Suivant les conseils du gouvernement qui incitait à limiter ses déplacements en raison de la canicule, j’ai décidé de rejoindre les rangs des 29 % de Français qui pratiquent, selon l’Ifop, le télétravail de manière occasionnelle.
© Daria Shevtsova/PexelsS’il y a bien un avantage au télétravail, c’est bien celui de reprendre le pouvoir sur son agenda. L’expérience commence donc, dès la veille au soir, par un petit plaisir : ne pas mettre le réveil pour le lendemain. Pour la majorité des salariés y ayant recours, la pratique permet surtout d’éviter des trajets domicile/travail de plus en plus longs. Même si de mon côté, je n’économise qu’un quart d’heure de vélo, la journée commence avec le sentiment précieux d’avoir enfin le temps de prendre le temps. Seul le linge humide qui patiente dans la machine obscurcit le tableau. « Puisque tu restes à la maison, tu pourras l’étendre », m’a lancé ma compagne en partant.

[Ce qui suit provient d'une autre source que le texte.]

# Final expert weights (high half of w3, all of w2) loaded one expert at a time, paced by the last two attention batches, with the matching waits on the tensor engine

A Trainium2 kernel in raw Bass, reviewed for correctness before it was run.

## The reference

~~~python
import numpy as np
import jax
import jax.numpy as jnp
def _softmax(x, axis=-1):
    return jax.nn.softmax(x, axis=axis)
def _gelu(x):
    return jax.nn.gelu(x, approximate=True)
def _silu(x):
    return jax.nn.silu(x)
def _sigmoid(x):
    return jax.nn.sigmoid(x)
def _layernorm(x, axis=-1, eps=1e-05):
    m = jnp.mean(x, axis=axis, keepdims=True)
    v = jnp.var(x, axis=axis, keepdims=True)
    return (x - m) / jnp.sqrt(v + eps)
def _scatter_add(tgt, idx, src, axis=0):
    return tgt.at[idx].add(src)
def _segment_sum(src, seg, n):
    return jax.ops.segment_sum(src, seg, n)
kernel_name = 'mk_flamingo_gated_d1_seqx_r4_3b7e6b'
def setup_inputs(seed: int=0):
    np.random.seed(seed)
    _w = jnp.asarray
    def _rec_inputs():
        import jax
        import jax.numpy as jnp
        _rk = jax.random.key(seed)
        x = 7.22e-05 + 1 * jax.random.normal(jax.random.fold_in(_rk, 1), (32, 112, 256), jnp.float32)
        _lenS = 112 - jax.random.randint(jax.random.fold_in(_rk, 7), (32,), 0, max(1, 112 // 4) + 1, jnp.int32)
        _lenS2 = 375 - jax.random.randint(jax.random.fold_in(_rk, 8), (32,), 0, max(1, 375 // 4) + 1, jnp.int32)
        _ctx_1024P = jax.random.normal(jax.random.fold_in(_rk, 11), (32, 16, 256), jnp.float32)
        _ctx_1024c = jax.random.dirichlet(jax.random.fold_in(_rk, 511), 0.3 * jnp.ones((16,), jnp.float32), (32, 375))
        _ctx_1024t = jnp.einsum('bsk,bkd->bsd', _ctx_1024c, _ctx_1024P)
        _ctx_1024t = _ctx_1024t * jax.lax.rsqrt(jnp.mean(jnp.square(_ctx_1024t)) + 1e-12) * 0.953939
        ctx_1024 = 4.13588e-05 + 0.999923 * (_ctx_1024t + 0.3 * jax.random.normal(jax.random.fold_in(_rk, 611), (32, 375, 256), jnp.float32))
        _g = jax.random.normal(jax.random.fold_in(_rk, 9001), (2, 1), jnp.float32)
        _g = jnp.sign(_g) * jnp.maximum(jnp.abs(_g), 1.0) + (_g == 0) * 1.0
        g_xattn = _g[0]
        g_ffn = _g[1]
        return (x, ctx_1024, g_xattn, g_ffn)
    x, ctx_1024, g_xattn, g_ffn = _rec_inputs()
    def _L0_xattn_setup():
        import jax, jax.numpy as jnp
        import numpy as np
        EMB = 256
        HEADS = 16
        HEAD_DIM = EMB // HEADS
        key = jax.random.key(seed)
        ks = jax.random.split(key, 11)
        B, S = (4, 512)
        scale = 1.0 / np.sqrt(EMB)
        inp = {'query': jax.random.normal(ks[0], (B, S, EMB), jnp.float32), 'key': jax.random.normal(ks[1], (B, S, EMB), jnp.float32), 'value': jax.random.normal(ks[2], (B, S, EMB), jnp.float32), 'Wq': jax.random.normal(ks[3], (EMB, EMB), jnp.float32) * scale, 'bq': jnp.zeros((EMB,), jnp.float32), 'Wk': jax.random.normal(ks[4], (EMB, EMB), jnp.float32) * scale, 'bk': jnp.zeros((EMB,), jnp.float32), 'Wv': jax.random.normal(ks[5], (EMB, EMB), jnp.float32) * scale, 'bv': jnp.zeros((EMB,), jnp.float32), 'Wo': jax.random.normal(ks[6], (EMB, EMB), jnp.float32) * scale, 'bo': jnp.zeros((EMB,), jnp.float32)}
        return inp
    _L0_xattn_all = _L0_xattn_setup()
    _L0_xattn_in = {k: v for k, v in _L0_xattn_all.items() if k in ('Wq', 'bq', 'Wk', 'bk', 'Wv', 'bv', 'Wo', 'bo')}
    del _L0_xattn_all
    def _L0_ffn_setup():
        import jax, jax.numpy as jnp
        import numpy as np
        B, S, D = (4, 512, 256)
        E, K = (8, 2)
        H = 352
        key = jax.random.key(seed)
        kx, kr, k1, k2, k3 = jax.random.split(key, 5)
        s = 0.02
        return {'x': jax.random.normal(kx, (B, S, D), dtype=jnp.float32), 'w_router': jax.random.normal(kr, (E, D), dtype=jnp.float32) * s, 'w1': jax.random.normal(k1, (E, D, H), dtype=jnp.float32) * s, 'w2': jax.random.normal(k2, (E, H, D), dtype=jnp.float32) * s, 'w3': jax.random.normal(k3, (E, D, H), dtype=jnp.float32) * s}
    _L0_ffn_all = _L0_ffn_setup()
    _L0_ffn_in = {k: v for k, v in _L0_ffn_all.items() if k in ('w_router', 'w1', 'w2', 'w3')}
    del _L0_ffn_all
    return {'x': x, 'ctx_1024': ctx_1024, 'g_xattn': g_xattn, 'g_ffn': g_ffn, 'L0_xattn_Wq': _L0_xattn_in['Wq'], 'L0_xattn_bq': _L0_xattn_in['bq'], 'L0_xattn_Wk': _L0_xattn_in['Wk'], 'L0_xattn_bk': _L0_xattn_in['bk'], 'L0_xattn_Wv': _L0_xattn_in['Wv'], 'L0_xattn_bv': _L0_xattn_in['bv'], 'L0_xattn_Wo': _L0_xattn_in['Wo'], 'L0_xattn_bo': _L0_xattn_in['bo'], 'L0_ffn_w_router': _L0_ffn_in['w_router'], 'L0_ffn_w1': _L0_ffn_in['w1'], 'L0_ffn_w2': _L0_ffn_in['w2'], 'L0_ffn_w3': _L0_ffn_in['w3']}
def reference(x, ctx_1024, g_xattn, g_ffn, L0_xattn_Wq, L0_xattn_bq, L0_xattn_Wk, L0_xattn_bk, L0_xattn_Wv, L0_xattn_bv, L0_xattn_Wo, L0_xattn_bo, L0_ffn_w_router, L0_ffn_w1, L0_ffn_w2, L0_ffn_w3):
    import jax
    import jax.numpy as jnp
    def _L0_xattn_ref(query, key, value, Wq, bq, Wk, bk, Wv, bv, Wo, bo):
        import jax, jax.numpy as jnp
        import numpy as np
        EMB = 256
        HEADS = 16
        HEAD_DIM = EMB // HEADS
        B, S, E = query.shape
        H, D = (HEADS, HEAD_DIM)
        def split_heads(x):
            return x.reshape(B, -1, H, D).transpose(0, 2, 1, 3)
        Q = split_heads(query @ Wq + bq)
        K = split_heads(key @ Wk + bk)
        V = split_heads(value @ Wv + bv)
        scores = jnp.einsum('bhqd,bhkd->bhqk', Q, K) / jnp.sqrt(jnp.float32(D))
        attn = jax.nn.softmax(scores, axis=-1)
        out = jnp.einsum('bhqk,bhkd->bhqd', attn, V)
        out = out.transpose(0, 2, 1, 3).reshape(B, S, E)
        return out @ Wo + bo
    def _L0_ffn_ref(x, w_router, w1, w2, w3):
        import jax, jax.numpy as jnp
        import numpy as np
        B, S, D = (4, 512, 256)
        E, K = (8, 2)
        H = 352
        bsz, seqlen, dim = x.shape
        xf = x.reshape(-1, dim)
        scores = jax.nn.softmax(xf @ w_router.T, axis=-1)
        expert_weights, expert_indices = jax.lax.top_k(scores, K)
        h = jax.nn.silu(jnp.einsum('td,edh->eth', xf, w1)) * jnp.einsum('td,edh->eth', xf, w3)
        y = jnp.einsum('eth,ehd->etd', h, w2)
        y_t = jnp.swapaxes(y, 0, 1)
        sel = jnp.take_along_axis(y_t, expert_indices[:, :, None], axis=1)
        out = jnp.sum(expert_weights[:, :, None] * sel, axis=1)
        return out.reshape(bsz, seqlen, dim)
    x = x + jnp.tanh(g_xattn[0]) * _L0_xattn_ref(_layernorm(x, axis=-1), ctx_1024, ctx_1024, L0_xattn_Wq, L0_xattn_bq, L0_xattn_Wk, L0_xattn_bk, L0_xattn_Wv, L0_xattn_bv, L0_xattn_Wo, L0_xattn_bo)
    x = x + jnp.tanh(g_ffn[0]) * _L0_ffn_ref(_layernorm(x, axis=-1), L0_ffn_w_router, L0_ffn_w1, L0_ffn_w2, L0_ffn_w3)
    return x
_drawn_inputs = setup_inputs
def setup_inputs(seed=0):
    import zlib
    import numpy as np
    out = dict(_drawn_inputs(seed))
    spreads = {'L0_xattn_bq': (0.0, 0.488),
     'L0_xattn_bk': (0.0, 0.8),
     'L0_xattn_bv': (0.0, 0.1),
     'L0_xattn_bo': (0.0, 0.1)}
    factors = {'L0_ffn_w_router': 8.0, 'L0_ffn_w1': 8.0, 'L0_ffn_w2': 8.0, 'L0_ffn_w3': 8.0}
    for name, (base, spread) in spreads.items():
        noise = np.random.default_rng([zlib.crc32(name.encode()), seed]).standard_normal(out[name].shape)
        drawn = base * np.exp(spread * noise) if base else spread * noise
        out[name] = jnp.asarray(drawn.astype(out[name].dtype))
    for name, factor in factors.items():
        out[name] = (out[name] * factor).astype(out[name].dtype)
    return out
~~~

La charge de travail quotidienne ayant été évaluée au préalable, et les rendez-vous téléphoniques déjà calés, je peux m’attarder sans culpabiliser sur le petit-déjeuner. Mais, à peine attelé à ma tache, c’est le couac. En ouvrant mon ordinateur personnel, je réalise que j’ai oublié de mettre en place le transfert de ma boîte mail professionnelle, que je mets d’ordinaire un point d’honneur à ne consulter que depuis le bureau. Premier coup de fil aux collègues donc, pour leur demander de me faire suivre d’éventuels courriels importants.
Après une matinée finalement plutôt efficace et une vraie pause déjeuner, je succombe aux appels du canapé, une bonne BD entre les mains. Au moment où celle-ci commence à me glisser des doigts, je me ressaisis héroïquement. Il ne faudrait pas donner du grain à moudre à cette idée encore très ancrée en France qu’un employé doit être surveillé pour être productif. Le télétravail reposant sur la confiance, mieux vaut garder celle de son employeur si l’on souhaite réitérer l’expérience.
Alors que je suis dans la dernière ligne droite de l’article du jour, ma petite famille est de retour au foyer. Pris dans une embuscade impliquant cowboys et indiens, je dois m’isoler pour mettre la touche finale au papier et tout envoyer en temps et en heure. Le stress commence à monter. Et ce n’est pas fini. Tout en donnant le bain à mon fils, je réponds à l’appel de ma rédactrice à chef qui souhaite avoir des précisions sur mon travail. La sacrosainte frontière entre vie professionnelle et vie de famille commence déjà à se fissurer.
Briser la routine, se délester des conventions sociales inhérentes au monde de l’entreprise, le télétravail procure un sentiment de liberté salutaire. À condition d’une rigueur et d’une organisation sans faille. Tant professionnellement, via une adhésion indispensable de sa hiérarchie et de ses collègues, qu’au niveau personnel. Actuellement, seulement 6 % des télétravailleurs le font de manière contractualisée. Mon activité, dans laquelle les échanges permanents et la réactivité sont indispensable, n’est pas forcément la plus adaptée à l’exercice. Mais si le principal problème évoqué par les télétravailleurs, selon une étude de Malakoff Médéric, est le risque de perte de lien social, une journée de solitude de temps à autre s’apprécie d’autant plus lorsque l’on est bien entouré au quotidien.